The rest of the book centers primarily on force and its use in calculation. Each concept is illustrated with positions from real games with explanatory text  and and just enough variations. Overall I found it a worthwhile read.

We now move over to Tisdall's book. It covers a wide range of topics which the author feels will benefit the aspiring reader. I just focused on the first couple of sections that deal with  calculation &  visualization. Although less exhaustive than Inner, it does supplement the concepts put forth by Soltis and both approaches meld nicely. A nice bonus is his way to calculate on the defensive. Both authors are critical of Kotov's tree scheme and offer sensible, practical alternatives. Just  100 elo points easier than Inner

Up to this point,  one can have a sure footing with moves that are suitable for calculation. What about quieter moves? To that purpose I also got How to Choose. This one is quite different to Inner, not only in its scope but on its outlook: It is a bit depressing. I for one hoped for a system, but instead, at least on the surface, opens more questions than it answers. It also ends in a down note with Fischer v Taimanov where Taimanov sees an opportunity, mentally does everything right and as recommended and still  loses. Way to go.

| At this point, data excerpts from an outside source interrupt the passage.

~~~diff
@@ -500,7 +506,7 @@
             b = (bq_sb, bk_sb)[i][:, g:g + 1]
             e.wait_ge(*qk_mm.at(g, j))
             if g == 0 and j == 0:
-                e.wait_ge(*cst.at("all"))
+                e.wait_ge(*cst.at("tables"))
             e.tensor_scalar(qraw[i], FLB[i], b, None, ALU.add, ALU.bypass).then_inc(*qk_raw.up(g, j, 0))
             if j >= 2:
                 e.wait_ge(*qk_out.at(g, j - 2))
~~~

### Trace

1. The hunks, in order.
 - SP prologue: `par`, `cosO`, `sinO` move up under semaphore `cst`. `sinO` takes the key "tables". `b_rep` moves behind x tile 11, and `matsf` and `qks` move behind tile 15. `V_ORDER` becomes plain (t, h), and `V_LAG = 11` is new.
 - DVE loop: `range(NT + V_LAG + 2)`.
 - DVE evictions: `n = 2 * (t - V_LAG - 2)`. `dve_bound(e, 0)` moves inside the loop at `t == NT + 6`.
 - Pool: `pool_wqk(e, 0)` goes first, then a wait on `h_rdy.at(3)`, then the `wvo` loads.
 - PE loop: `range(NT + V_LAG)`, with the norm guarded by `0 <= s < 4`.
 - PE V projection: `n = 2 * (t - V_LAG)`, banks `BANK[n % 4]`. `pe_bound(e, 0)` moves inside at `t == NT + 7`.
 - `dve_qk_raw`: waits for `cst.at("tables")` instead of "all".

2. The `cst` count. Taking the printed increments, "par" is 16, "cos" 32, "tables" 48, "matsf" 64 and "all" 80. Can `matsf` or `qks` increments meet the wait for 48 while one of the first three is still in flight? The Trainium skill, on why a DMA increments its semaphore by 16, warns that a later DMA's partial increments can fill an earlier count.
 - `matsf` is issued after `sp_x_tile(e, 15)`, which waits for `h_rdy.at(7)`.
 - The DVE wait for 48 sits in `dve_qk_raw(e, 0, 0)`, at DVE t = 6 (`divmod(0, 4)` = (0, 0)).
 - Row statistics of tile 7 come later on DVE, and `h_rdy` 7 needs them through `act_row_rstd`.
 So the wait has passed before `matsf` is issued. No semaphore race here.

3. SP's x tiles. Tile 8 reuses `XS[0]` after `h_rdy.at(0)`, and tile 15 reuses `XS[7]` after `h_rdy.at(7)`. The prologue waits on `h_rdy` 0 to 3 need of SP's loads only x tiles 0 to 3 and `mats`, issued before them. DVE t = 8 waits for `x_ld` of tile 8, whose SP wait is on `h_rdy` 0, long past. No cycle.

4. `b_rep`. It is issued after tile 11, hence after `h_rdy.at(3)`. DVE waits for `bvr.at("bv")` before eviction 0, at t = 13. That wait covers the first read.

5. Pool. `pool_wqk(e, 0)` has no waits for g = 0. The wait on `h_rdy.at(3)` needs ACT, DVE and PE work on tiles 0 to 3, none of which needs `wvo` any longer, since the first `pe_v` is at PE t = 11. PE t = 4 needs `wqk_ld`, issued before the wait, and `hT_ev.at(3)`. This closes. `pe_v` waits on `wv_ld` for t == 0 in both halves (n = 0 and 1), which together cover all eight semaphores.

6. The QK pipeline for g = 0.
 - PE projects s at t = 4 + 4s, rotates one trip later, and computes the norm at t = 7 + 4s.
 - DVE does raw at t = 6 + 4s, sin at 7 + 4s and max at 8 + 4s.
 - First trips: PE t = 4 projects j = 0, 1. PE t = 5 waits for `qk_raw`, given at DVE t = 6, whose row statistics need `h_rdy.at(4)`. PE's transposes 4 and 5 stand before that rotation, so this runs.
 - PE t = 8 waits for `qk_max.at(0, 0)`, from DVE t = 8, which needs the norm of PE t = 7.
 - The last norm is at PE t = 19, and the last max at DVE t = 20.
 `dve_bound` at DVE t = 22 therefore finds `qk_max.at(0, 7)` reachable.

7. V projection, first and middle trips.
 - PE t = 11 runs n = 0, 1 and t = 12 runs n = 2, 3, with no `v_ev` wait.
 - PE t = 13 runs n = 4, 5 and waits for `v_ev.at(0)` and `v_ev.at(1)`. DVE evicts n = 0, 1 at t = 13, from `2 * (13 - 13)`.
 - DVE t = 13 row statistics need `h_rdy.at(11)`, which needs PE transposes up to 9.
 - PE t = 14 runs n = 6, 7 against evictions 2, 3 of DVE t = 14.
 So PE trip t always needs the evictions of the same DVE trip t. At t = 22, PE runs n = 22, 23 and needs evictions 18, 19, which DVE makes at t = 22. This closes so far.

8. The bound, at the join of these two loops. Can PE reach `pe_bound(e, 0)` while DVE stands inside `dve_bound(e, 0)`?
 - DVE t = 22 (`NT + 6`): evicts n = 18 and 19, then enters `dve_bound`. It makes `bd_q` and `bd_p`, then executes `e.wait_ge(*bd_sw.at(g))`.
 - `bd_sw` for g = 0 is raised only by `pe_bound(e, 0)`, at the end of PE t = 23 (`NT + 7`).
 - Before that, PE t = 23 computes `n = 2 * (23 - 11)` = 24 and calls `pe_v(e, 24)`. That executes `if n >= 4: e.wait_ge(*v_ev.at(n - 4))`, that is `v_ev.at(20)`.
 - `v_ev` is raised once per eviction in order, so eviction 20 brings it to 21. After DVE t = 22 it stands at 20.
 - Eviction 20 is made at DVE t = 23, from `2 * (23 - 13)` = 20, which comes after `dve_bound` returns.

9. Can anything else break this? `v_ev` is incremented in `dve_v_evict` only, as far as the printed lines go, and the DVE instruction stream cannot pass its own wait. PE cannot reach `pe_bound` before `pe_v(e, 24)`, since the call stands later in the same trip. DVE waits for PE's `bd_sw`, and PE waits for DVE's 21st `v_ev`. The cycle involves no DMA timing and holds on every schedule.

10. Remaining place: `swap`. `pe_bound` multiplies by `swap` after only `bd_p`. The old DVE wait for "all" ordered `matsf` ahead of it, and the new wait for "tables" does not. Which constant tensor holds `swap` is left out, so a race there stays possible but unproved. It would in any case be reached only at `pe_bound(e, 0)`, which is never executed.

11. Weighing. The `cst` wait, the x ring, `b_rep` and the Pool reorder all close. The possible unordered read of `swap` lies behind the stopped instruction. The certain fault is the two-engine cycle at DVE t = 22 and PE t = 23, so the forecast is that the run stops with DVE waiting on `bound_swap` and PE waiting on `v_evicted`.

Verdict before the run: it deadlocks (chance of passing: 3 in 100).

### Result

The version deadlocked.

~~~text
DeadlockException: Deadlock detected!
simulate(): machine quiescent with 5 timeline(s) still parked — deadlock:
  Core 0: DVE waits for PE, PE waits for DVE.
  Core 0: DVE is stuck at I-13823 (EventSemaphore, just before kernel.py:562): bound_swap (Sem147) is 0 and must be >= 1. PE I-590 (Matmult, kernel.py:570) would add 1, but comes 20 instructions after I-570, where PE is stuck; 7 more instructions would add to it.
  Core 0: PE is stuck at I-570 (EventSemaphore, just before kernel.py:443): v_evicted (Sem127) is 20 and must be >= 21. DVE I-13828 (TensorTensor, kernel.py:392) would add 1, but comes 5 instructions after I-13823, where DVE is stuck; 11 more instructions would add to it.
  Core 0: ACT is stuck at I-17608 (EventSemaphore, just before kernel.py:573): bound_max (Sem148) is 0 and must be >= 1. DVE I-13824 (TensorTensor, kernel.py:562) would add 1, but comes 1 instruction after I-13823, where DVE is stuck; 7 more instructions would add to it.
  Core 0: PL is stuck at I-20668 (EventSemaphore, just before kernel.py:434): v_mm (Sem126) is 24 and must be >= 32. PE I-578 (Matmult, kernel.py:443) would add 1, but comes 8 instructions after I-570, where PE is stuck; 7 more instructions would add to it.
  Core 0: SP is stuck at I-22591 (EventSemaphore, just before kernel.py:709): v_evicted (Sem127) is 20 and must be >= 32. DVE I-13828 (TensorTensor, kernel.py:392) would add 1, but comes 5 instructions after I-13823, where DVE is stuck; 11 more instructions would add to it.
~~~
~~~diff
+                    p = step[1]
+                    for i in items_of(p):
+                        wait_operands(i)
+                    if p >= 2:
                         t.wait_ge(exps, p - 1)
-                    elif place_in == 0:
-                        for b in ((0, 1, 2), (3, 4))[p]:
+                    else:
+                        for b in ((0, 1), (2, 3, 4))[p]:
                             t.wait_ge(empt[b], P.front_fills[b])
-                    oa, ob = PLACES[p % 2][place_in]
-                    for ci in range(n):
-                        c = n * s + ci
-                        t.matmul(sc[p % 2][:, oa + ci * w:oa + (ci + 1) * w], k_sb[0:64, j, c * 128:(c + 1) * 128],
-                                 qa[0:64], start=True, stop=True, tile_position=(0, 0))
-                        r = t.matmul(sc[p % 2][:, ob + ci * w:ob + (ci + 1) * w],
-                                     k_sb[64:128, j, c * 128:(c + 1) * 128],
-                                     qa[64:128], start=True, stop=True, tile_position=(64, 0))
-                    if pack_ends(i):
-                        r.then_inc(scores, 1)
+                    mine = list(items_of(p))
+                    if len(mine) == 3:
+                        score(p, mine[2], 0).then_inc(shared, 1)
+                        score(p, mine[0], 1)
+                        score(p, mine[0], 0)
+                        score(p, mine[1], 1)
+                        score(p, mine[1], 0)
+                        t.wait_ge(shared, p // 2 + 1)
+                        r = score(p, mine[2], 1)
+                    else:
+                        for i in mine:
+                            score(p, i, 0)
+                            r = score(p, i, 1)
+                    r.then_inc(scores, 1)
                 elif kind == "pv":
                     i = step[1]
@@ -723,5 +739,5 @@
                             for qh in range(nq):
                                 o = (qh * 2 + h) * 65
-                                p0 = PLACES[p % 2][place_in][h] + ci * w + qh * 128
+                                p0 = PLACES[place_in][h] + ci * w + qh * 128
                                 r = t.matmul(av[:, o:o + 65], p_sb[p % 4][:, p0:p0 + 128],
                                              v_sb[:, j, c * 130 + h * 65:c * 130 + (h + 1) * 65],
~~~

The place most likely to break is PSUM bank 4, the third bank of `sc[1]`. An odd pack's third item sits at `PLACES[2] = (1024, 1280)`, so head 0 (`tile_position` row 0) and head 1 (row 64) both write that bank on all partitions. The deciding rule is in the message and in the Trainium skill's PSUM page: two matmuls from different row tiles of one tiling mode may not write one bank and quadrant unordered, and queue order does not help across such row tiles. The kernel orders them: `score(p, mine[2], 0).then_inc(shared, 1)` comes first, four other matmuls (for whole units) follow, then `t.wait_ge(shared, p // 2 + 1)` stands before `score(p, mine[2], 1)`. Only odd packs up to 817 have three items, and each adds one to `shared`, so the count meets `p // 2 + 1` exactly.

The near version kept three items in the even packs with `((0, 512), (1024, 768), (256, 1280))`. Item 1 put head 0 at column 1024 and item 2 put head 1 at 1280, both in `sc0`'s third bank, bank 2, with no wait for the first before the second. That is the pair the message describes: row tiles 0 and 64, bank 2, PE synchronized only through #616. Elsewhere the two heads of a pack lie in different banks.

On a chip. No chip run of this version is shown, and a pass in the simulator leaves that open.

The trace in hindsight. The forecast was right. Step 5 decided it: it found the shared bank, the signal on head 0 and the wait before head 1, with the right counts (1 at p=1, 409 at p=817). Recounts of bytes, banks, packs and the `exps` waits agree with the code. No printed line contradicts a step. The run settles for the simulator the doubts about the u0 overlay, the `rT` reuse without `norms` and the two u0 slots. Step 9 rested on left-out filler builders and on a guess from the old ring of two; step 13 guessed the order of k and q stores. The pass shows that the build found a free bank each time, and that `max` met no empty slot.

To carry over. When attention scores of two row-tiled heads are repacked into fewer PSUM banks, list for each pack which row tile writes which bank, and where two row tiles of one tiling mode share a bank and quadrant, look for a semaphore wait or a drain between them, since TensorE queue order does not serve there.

It is also more confusing in it's presentation of the material as there is no as clear progression as in Inner. Notwithstanding, How to has valuable material once the reader gets to chapters 7 to 11. Chapter 8, a reality check, is especially useful.

Most of the examples can be followed without board. I'd say it is about 50 elo points easier than Tisdall's.

In conclusion, if you have calculation issues and cover the prerequirements, do get Inner Game and if you've got some extra cash buy Tisdall's book too and compare methods. If you're hungry for more, there is How to, but be aware of its drawbacks. All these three, imo, require you to take notes to get a clearer picture.

Ps. Be sure to check The Creation of a Thinking Technique article by Silman in the August 1998 issue of Chess Life and take a (critical?) look at step 3 in de la Maza's approach at chesscafe: . Finally, the latest wrinkle in calculation books appears to be Grandmaster Preparation: Calculation by Jacob Aagaard which I have not read. However,from what I gather from the net, it is both high level and a workbook.

Pps. A very condensed view of Soltis' view from Inner can be found in a chapter his newer book  How to Study Chess. This last one I recommend for all the wider material it covers.